As Andrea Prudente’s case against the state proceeds, a mixed outcome seems to be a real possibility. Not outright victory for either side but a legal victory for the state and a moral one for the pro-choice lobby which denies the legitimacy of the anti-abortion law.

The moral victory is more important. The argument over abortion law is ultimately political. It is won or lost over who commands the high ground. The protection of the unborn child’s right to life currently commands the moral support of the majority. If the Prudente case ends up weakening that support, a change in law is only a matter of time.

Prudente came to Malta from the US in the summer to celebrate her 16-week pregnancy. In Malta, trouble arose; medical checks at Mater Dei Hospital showed she had lost her amniotic fluid. She was kept under constant observation and her life was never in danger.

Nonetheless, Prudente and her partner, Jay Weeldreyer, claim she was treated with no concern for her fundamental rights.
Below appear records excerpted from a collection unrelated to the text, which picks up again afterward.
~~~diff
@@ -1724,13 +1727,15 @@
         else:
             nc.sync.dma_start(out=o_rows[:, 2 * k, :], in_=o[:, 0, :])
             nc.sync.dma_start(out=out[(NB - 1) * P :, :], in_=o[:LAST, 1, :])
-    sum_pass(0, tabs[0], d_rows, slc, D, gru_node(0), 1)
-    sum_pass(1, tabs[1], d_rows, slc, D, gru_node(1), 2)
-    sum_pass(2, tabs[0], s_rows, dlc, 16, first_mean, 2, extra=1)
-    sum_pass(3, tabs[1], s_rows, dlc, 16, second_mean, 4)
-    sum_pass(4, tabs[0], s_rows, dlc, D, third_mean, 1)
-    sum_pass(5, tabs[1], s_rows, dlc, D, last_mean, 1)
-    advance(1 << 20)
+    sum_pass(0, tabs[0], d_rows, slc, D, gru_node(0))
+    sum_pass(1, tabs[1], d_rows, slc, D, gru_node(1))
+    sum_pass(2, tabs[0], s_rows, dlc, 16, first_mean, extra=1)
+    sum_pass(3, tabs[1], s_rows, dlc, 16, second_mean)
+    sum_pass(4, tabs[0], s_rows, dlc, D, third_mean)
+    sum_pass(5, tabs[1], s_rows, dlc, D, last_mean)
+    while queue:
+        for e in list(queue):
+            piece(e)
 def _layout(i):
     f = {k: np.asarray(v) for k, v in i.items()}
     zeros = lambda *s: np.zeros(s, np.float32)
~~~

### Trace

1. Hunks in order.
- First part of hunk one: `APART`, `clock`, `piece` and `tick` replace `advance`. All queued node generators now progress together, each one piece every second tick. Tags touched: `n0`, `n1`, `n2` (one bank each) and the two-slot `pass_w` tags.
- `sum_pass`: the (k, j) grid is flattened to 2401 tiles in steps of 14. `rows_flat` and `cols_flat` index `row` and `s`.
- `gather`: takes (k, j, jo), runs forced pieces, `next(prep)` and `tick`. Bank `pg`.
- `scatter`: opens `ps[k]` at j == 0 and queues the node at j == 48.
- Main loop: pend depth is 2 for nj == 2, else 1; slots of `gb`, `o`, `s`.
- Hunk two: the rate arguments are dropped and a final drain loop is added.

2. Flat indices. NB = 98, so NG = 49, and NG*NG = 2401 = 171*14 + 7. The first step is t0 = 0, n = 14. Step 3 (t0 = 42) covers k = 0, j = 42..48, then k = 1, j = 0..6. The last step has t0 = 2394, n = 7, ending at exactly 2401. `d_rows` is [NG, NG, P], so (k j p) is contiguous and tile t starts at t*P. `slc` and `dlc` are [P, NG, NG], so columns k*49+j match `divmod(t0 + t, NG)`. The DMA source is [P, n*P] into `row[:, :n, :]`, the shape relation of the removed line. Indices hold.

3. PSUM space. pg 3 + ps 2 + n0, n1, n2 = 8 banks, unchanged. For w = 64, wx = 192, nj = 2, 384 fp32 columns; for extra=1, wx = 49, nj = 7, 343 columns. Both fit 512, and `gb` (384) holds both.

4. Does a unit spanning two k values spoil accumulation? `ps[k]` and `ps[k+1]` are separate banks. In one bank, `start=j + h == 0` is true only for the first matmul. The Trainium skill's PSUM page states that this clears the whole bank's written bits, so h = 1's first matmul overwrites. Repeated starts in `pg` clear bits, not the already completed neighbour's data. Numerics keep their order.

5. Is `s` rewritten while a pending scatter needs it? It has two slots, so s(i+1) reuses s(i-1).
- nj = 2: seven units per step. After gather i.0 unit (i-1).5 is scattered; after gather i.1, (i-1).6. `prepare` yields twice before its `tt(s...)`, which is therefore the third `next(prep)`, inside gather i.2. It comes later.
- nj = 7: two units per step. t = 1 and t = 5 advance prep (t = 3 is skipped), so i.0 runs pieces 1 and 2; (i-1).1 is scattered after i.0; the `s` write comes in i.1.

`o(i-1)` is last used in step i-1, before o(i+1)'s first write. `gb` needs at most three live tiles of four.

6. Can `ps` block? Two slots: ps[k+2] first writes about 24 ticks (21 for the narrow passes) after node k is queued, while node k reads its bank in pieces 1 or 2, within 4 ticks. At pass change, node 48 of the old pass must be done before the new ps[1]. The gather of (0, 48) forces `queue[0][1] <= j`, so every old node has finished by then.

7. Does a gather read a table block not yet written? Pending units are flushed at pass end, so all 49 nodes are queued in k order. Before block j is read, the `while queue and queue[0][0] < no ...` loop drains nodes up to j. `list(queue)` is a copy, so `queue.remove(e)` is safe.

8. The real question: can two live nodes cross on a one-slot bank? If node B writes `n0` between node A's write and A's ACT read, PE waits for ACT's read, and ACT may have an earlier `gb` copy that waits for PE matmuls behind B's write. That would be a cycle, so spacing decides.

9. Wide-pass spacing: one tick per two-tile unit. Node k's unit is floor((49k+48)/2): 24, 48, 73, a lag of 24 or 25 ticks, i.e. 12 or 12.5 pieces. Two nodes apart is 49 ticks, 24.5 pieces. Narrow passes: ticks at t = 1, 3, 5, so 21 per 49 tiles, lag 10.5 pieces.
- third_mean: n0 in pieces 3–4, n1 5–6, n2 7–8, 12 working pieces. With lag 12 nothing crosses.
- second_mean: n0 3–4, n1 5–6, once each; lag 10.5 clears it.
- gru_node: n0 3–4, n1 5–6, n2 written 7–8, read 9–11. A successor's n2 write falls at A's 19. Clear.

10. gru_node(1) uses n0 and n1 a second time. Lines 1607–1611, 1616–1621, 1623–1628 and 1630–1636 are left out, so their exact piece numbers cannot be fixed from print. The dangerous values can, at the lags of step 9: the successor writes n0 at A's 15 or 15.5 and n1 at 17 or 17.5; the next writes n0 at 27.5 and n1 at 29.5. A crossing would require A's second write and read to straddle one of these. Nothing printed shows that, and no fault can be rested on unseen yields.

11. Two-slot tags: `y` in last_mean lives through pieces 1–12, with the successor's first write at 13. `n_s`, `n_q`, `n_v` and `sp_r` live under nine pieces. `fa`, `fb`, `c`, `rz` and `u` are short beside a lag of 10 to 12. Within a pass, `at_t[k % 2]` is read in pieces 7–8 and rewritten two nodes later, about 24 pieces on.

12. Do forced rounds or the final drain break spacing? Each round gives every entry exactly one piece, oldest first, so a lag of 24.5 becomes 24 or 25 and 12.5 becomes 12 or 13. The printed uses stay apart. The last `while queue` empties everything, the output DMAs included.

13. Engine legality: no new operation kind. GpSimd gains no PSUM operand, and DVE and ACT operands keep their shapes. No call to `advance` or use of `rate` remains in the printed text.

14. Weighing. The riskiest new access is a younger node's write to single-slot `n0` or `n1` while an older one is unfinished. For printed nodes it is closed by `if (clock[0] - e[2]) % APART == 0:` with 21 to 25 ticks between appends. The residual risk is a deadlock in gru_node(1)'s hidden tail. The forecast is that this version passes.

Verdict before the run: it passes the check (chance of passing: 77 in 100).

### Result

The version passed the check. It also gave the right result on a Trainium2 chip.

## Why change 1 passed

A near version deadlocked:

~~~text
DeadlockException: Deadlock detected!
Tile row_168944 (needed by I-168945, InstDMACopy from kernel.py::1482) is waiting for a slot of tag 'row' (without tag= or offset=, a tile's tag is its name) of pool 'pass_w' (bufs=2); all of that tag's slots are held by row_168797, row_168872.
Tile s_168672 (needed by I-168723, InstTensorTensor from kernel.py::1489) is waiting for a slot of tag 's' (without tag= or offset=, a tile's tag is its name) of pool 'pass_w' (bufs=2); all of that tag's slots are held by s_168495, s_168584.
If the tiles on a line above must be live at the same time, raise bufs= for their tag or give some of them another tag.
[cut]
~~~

Prudente is suing the state, not the hospital, because she says that it’s the law that forced the hospital to act the way it did.

The reported testimony, so far, suggests a more complicated picture. Maybe it was not the law but the medical protocols. Perhaps it wasn’t even the protocols but a failure to follow them.

Prudente has chosen not to testify in her case. She has been certified as suffering from severe post-traumatic stress disorder, testimony in itself.

However, Prudente gave the BBC an interview last summer. She described her experience as “terrifying”. She says a midwife told her that doctors would intervene to save her life when she was “on the brink of death” (in those very words). All this, while she was told that her baby had no chance of survival.

No one should have to undergo such an experience. The question is whether it’s what any woman would go through, given the law, or whether it happened because of the circumstances.

What Prudente says contrasts with what doctors say is the policy. John Mamo, president of the College of Obstetricians and Gynaecologists, told the BBC that doctors intervene as soon as there’s the slightest risk. There are some five such cases a year and there’s no question of waiting for imminent risk, let alone the brink of death. As for the chances of survival, studies vary; Mamo cited studies giving 10 to 40 per cent.

What Prudente heard, in her acute stress, isn’t necessarily what she was told. But Weeldreyer’s court testimony helps us understand why she heard what she did.

At a private hospital, before going to Mater Dei, they were told the baby had no chance of survival and she needed to go to Mater Dei immediately as she was in danger. US doctors, whom the couple got in touch with, also gave zero chances.

At Mater Dei, Weeldreyer says they were given no straight answers. The danger of infection was highlighted, presumably to underline why Prudente should not leave hospital.

Against this background, we can understand why Weeldreyer can credibly describe the entire experience as torture and how it sent Prudente into panic for her life.

We can also square this version with the doctors’. The danger to her life was underlined to get her to go, and stay, in a hospital; but, as long as she was under medical supervision, there was no actual danger.

Perhaps, there’s a midwife loose who needs to be taught what the English term ‘brink of death’ means- Ranier Fsadni

As for the stated chances of survival, there was no consensus because studies vary and which numbers you discount depends, in part, on what kind of liability you want to avoid.

A private hospital wants to make sure that if the baby is lost, the reason is pinned on the mother’s condition, not on its standard of care. A public hospital is obliged by law to make sure that it does all it can if there’s any chance of survival (and those chances are rarely zero).

What we’re left with are busy medics answering anguished questions with curt answers, perhaps overlooking that appropriate medical care includes giving extra attention to a woman whose mental state is challenged by the circumstances. (And, perhaps, there’s a midwife loose who needs to be taught what the English term ‘brink of death’ means.)

We can agree that no woman should have to go through this, let alone risk severe post-traumatic stress disorder, but still find it difficult to see court-grade proof that the determining cause was the law.

That’s why the legal case might end up being won by the state.

But the process that leads to winning the legal battle may well end up destroying the moral authority of the anti-abortion law. The law’s legitimacy is based on care for the dignity of all people and that means a wager that protecting the life of the unborn does not come at the expense of the dignity of women.

Here’s how the court case might undermine the credibility of that principle. First, the legal system itself is adversarial. It obliges the state to treat Prudente as someone whose testimony needs to be undermined.

Next, there is the particular legal strategy that’s being followed. The lawyer for the state pressed Weeldreyer on when Prudente’s “spotting” began. As it happens, this was before the trip and the answer may be of relevance for the purposes of legal fault.

But, from the perspective of respecting dignity, it is bitchy. Most of us end up in hospital because of our poor lifestyle choices; that doesn’t mean we don’t deserve to have our fundamental rights respected.

The moment that the defence of the anti-abortion law depends on an inquisition that seeks to blame a woman for the loss of her child is also the moment when the anti-abortion law will seem more about repression and less about care.

Then, the court might find for the state but the proceedings will, for many people, also confirm the picture of a legalistic, bureaucratic healthcare more concerned with form than with care and dignity.